Is the U.S. Pursuing a "Divide and Conquer" Strategy in Iraq?

Why wouldn’t the U.S. bomb Shiite holy places in Iraq and shift the blame to Sunnis? Why wouldn’t the U.S. want a civil war in Iraq? Hasn’t the U.S. Always pursued "divide and conquer" strategies, starting with the earliest days of conquering the native inhabitants of Turtle Island?

Didn’t the British allies of the U.S. get caught with SAS soldiers in Arab garb driving around Basra with bomb-making materials in their vehicle? Weren’t the Brits so concerned over the capture of their covert operators by Iraqi police that they broke them out of custody, using tanks to destroy a local jail?

Anyone who doubts that the U.S. wouldn’t deliberately provoke hostility within the Iraqi population is naive, ignorant, or stupid. Didn’t the U.S. set up an Iraqi constitution that subdivided the nation by religion and culture in order to provoke resource disputes between the subdivisions?

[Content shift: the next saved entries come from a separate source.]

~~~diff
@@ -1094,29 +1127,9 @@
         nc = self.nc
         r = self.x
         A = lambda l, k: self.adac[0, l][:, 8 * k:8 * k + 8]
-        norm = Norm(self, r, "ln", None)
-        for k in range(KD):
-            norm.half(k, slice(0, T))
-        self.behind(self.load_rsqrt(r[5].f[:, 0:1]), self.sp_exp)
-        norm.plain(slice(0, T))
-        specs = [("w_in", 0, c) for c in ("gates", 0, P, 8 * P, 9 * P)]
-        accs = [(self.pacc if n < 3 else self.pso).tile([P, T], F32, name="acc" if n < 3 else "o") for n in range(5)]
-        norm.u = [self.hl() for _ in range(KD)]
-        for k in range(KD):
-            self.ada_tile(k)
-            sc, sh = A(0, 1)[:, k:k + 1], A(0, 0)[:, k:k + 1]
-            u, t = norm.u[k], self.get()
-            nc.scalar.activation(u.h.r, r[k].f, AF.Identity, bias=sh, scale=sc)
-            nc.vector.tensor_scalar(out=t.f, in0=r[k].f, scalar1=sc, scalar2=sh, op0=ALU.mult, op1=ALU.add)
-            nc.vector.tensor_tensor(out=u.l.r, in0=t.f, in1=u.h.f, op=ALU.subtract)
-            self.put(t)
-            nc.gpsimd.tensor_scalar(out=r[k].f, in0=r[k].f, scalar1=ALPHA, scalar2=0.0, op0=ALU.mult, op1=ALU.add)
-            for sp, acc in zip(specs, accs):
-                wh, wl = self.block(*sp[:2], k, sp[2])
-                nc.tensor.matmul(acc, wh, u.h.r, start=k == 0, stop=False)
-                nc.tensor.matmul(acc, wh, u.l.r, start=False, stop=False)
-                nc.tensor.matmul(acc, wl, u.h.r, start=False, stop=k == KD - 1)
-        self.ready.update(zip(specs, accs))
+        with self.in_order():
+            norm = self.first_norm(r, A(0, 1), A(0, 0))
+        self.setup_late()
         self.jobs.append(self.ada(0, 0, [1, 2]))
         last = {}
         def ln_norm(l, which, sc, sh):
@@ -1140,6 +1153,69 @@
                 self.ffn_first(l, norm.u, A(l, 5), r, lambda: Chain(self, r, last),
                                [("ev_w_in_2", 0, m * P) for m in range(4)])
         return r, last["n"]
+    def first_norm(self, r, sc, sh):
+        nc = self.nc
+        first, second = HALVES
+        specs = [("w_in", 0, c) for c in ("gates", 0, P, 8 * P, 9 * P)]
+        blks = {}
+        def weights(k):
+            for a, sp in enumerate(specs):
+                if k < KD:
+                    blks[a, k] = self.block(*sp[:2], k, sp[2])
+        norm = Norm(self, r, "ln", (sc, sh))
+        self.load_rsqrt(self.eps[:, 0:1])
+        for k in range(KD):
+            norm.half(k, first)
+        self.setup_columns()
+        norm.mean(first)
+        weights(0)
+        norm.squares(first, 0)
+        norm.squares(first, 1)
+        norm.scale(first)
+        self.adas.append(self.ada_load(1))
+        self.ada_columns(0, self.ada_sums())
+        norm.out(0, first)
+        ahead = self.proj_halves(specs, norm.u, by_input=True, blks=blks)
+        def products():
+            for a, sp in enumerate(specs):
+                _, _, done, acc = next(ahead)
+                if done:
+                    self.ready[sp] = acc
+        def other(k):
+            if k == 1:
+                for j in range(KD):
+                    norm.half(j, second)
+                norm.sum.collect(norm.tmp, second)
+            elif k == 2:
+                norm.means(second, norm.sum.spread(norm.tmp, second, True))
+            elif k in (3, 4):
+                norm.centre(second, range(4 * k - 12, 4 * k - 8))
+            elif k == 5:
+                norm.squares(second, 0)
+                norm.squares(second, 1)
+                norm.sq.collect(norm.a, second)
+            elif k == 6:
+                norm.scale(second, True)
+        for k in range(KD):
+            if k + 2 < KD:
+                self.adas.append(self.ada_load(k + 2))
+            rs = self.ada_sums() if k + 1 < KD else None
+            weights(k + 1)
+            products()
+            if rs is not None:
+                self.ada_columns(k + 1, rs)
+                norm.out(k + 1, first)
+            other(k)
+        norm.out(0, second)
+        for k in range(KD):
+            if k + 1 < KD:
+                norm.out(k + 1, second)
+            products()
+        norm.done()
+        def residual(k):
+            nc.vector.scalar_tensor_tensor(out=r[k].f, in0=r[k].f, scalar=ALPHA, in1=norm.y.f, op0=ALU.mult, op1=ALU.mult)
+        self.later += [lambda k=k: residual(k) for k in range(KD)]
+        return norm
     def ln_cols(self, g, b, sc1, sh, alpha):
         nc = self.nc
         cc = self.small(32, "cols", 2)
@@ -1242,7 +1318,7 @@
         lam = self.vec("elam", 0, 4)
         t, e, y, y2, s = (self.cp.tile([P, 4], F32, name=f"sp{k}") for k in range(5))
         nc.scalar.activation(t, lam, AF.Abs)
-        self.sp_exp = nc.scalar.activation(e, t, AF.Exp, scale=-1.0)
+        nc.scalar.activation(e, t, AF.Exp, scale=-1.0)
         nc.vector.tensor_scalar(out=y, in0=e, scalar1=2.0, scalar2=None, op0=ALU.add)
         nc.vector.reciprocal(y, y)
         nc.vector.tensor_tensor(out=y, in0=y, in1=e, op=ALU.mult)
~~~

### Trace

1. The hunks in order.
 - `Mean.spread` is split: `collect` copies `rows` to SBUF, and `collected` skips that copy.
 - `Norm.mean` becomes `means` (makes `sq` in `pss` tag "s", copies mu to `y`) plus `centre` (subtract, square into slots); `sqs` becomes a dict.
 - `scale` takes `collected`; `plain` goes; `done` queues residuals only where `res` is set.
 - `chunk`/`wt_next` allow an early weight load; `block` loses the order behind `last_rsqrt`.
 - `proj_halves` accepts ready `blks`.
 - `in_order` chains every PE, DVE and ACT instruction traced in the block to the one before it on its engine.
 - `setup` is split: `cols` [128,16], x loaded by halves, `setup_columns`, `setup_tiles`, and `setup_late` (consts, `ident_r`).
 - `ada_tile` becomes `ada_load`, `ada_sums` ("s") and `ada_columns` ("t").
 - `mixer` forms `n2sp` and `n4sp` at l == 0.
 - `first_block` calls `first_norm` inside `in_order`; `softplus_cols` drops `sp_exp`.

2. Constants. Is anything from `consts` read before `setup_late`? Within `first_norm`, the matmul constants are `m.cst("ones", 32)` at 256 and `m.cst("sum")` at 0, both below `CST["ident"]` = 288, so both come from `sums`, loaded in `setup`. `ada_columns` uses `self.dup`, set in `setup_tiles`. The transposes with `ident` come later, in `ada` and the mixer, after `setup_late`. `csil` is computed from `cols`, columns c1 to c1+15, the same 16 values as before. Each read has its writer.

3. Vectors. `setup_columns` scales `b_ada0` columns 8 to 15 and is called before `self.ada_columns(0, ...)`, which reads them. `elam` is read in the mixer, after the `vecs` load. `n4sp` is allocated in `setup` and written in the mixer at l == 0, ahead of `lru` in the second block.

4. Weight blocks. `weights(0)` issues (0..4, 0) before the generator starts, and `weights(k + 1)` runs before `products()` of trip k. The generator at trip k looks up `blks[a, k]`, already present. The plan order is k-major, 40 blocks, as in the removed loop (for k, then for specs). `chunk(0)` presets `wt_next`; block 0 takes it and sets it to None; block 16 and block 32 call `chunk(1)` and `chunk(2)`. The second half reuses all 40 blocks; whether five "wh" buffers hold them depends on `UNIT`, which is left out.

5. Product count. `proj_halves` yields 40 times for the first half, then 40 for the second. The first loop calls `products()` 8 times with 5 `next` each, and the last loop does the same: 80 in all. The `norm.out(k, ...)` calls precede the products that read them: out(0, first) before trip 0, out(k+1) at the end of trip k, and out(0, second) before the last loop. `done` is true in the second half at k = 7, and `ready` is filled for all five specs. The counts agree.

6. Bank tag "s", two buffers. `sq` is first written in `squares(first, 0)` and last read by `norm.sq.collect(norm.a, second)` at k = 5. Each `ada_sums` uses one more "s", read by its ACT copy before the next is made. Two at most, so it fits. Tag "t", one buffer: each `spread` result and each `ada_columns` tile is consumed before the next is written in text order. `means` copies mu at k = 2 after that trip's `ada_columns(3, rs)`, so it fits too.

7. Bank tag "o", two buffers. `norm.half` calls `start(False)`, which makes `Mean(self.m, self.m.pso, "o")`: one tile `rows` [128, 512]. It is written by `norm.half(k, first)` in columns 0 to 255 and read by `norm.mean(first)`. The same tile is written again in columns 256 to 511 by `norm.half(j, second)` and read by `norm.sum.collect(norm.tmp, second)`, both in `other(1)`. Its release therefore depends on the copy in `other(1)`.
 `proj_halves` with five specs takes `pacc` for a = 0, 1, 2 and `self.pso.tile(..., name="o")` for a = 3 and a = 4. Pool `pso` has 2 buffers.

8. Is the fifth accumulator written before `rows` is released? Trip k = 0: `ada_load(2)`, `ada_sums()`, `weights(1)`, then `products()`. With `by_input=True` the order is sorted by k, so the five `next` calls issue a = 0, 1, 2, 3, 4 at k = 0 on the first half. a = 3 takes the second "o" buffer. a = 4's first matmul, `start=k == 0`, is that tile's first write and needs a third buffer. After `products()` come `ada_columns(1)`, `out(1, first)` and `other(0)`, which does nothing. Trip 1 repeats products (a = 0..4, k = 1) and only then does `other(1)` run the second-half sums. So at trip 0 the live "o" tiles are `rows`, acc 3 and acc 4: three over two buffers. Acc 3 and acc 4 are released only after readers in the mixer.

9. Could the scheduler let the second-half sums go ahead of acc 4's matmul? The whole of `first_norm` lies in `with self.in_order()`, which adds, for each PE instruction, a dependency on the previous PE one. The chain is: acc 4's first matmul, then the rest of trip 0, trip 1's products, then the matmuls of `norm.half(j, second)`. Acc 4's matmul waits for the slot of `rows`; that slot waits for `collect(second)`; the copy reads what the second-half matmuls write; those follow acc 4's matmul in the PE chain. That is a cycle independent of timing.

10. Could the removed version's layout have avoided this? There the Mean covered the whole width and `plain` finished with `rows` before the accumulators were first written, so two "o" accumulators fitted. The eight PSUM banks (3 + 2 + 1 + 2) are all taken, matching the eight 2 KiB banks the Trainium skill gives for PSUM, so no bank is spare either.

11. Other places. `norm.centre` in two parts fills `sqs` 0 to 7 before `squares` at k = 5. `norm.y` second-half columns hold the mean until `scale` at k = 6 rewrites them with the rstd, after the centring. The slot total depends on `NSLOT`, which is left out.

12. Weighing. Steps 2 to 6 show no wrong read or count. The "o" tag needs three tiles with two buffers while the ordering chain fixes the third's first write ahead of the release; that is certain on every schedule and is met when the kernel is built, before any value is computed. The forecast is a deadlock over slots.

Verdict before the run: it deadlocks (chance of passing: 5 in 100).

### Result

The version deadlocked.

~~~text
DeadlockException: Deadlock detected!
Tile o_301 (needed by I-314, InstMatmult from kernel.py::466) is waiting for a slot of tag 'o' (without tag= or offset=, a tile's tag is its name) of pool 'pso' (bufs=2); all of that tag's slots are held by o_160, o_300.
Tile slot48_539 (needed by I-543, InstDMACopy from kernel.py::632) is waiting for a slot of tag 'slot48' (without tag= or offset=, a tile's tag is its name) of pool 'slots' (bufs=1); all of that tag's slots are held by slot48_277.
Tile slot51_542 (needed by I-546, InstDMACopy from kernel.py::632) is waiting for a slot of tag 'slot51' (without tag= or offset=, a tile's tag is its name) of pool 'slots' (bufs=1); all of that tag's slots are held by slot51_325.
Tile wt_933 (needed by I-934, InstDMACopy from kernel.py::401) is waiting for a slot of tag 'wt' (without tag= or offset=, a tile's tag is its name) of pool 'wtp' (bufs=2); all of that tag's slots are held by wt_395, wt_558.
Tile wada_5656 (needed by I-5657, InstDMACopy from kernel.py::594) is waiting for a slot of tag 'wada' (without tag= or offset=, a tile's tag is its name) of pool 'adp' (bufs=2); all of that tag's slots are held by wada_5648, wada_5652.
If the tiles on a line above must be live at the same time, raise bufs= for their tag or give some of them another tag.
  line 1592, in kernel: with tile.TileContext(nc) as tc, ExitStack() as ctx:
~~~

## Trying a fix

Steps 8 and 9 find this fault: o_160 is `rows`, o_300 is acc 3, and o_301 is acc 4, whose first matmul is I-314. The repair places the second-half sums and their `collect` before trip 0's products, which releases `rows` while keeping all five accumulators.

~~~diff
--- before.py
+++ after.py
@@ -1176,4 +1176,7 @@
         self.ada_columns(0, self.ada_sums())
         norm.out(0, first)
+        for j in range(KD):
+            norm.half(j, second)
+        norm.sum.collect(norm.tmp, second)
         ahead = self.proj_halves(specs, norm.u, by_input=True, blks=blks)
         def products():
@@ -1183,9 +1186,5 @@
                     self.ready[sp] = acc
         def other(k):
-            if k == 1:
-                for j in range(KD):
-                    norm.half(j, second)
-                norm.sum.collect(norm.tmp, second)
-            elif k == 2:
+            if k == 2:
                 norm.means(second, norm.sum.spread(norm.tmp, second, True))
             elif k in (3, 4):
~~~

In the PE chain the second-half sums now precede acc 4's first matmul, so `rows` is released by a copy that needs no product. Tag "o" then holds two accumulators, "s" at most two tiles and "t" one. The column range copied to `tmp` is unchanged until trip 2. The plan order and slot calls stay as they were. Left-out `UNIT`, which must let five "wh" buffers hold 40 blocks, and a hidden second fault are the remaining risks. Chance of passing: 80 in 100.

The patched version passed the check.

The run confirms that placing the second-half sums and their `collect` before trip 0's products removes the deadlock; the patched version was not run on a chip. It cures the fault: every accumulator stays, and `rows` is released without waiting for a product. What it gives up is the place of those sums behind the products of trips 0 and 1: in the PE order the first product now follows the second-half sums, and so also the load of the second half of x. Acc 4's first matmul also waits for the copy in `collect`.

Wouldn’t a united Iraq that insisted on full Iraqi sovereignty and control of Iraqi assets and wealth be a bigger challenge to U.S. hegemony that a divided Iraq, no matter how great the intra-Iraqi violence patterns?

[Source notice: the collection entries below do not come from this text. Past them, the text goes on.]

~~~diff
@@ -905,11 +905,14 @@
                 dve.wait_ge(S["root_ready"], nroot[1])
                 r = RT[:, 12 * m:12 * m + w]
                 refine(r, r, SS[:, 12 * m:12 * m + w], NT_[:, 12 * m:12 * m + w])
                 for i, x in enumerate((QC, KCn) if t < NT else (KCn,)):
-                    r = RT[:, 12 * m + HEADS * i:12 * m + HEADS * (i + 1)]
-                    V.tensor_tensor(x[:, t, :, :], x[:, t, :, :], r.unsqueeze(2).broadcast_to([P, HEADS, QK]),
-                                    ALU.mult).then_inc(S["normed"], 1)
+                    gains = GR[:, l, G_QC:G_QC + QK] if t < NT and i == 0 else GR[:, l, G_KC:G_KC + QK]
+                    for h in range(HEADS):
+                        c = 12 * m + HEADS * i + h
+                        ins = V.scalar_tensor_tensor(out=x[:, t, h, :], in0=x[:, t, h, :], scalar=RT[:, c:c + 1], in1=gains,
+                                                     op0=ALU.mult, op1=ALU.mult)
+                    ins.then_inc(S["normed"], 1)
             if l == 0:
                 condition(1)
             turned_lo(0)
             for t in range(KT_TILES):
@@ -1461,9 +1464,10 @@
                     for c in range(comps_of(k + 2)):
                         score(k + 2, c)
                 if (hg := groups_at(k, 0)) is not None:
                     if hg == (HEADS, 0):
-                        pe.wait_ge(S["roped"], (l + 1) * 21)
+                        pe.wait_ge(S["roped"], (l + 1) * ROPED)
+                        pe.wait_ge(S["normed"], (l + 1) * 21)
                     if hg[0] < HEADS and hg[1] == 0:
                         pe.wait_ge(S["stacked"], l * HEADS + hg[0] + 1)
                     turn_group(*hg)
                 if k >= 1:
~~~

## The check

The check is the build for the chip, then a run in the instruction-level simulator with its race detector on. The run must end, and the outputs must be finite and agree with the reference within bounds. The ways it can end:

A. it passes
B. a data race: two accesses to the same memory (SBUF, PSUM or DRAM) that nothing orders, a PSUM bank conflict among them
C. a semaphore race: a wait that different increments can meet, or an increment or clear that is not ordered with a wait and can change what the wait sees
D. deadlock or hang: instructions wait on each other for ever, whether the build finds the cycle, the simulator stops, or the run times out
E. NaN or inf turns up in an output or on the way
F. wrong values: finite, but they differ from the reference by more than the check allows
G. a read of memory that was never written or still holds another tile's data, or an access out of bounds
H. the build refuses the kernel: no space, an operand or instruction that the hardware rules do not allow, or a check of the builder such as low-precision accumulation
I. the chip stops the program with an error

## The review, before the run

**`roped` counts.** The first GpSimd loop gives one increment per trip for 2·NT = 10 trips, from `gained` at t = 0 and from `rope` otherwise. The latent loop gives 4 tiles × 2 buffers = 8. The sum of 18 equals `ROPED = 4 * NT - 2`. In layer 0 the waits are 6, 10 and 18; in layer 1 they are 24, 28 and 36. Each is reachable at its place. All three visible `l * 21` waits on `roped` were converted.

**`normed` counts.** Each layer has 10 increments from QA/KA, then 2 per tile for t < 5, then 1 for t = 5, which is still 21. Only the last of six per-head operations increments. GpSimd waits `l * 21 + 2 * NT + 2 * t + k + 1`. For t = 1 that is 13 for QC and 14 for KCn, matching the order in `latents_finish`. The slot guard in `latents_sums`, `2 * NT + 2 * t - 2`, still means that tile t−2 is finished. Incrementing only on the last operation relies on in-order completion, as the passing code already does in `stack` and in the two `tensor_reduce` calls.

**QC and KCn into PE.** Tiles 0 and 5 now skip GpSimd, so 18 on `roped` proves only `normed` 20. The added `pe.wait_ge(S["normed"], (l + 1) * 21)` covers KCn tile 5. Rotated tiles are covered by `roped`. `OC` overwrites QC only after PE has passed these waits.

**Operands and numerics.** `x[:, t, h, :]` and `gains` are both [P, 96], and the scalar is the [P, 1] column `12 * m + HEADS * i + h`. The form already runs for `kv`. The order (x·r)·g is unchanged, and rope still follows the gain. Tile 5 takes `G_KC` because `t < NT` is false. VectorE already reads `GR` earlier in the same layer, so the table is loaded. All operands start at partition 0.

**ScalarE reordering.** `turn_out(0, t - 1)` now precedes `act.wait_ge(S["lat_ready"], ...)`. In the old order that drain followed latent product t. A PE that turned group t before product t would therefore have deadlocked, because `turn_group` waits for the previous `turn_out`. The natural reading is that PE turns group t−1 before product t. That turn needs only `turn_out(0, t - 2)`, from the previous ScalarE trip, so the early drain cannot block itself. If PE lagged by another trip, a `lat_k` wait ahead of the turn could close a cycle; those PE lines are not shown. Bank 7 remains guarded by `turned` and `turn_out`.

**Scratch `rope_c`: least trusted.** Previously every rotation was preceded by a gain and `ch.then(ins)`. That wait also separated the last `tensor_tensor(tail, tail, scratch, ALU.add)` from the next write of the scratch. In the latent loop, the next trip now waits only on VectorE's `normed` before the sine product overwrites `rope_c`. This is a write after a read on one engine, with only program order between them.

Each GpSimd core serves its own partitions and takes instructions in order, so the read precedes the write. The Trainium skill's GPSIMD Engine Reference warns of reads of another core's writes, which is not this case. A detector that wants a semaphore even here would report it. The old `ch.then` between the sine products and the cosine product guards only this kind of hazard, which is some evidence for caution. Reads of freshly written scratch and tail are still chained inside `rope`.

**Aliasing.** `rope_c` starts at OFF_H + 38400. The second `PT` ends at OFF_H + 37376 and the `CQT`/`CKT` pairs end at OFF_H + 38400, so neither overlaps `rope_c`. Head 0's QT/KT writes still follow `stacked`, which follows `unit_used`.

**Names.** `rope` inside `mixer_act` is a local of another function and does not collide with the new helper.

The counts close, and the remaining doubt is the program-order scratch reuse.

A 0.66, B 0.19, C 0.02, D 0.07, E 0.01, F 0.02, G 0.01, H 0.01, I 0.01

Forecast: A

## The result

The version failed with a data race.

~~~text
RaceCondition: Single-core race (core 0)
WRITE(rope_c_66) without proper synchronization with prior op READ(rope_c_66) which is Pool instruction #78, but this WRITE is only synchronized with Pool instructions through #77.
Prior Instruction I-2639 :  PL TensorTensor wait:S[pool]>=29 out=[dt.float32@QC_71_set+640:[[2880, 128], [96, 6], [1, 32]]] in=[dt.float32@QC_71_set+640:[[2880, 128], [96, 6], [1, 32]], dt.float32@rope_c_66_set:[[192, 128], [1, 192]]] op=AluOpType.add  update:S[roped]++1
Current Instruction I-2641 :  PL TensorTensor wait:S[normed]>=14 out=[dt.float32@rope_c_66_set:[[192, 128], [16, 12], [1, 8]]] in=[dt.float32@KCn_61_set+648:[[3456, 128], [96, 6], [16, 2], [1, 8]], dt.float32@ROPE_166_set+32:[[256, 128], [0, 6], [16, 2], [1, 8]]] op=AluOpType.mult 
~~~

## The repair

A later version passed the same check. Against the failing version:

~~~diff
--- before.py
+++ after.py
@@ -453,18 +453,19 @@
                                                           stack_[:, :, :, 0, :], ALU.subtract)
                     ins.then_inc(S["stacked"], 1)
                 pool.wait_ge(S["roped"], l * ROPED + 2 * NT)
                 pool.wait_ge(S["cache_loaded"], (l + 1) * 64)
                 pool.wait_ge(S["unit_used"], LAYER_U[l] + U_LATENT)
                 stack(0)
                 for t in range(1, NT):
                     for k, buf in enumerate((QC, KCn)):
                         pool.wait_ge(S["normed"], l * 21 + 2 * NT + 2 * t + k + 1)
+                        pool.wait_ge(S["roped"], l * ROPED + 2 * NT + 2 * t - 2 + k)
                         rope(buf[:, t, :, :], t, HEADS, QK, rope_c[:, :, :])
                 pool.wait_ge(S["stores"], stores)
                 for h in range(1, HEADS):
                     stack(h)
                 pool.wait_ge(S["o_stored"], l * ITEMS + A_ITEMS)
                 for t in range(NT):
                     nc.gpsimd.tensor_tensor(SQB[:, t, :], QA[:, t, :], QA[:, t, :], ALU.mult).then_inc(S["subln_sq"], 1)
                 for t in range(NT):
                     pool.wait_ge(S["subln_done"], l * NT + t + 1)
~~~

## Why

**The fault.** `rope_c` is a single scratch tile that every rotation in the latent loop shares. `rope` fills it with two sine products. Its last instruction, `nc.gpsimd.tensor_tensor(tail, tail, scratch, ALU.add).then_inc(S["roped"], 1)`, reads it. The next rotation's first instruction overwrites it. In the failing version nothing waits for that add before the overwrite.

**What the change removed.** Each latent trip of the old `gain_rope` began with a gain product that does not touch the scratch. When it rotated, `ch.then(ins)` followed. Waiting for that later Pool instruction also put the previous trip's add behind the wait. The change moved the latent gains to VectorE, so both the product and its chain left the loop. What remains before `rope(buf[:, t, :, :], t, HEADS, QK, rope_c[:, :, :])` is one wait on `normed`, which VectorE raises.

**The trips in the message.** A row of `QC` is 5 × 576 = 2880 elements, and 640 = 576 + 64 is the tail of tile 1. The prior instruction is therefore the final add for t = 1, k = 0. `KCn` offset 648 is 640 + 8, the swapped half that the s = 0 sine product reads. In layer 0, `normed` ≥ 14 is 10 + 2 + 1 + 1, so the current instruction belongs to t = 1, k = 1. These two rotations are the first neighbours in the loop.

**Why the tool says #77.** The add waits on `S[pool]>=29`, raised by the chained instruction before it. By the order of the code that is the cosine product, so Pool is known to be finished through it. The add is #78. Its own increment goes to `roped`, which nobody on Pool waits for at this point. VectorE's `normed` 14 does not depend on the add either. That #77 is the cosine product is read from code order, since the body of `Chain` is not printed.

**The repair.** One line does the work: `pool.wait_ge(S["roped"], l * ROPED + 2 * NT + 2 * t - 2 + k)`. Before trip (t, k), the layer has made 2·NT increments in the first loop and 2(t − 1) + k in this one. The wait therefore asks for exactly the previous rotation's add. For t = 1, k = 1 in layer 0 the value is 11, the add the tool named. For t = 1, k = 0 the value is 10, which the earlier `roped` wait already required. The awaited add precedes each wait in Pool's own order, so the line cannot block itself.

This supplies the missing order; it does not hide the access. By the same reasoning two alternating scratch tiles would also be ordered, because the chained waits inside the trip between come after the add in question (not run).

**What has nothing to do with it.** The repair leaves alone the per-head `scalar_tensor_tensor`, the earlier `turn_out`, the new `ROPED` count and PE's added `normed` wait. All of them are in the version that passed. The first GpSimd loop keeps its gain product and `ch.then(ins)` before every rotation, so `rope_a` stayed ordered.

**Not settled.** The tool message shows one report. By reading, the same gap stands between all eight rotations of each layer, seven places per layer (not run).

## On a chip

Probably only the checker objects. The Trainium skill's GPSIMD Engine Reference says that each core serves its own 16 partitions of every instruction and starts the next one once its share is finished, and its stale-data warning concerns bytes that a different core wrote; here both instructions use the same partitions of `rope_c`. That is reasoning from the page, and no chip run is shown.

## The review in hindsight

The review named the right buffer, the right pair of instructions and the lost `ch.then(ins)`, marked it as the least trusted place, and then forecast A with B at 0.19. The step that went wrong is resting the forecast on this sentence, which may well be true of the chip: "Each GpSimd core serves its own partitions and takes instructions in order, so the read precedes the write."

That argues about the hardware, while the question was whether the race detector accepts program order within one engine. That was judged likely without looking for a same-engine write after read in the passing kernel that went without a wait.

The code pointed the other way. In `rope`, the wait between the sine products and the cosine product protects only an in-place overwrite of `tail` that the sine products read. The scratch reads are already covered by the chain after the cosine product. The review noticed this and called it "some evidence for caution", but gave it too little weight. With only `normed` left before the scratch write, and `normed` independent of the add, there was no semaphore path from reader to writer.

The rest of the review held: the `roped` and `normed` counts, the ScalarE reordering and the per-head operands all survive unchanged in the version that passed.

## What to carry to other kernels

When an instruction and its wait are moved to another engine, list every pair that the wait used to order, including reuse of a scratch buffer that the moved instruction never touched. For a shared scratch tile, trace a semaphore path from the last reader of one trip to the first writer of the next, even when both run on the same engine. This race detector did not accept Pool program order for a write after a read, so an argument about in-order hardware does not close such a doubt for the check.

After all, the U.S. personnel can stay relatively safe within the Green Zone or military bases with patrol aircraft and mechanized infantry providing security while Iraqis blow the hell out of each other all over the country.

The U.S. can send Navy Seals or Delta Force operatives to bomb golden mosques or any other locations they can get access to. Haven’t U.S. personnel been photographed in native garb in Afghanistan? Why wouldn’t they do the same in Iraq?

Divide and Conquer. That strategy is as old as warfare itself. Much is at stake, and letting the divided enemy self-destruct is much more painless than head-on confrontation.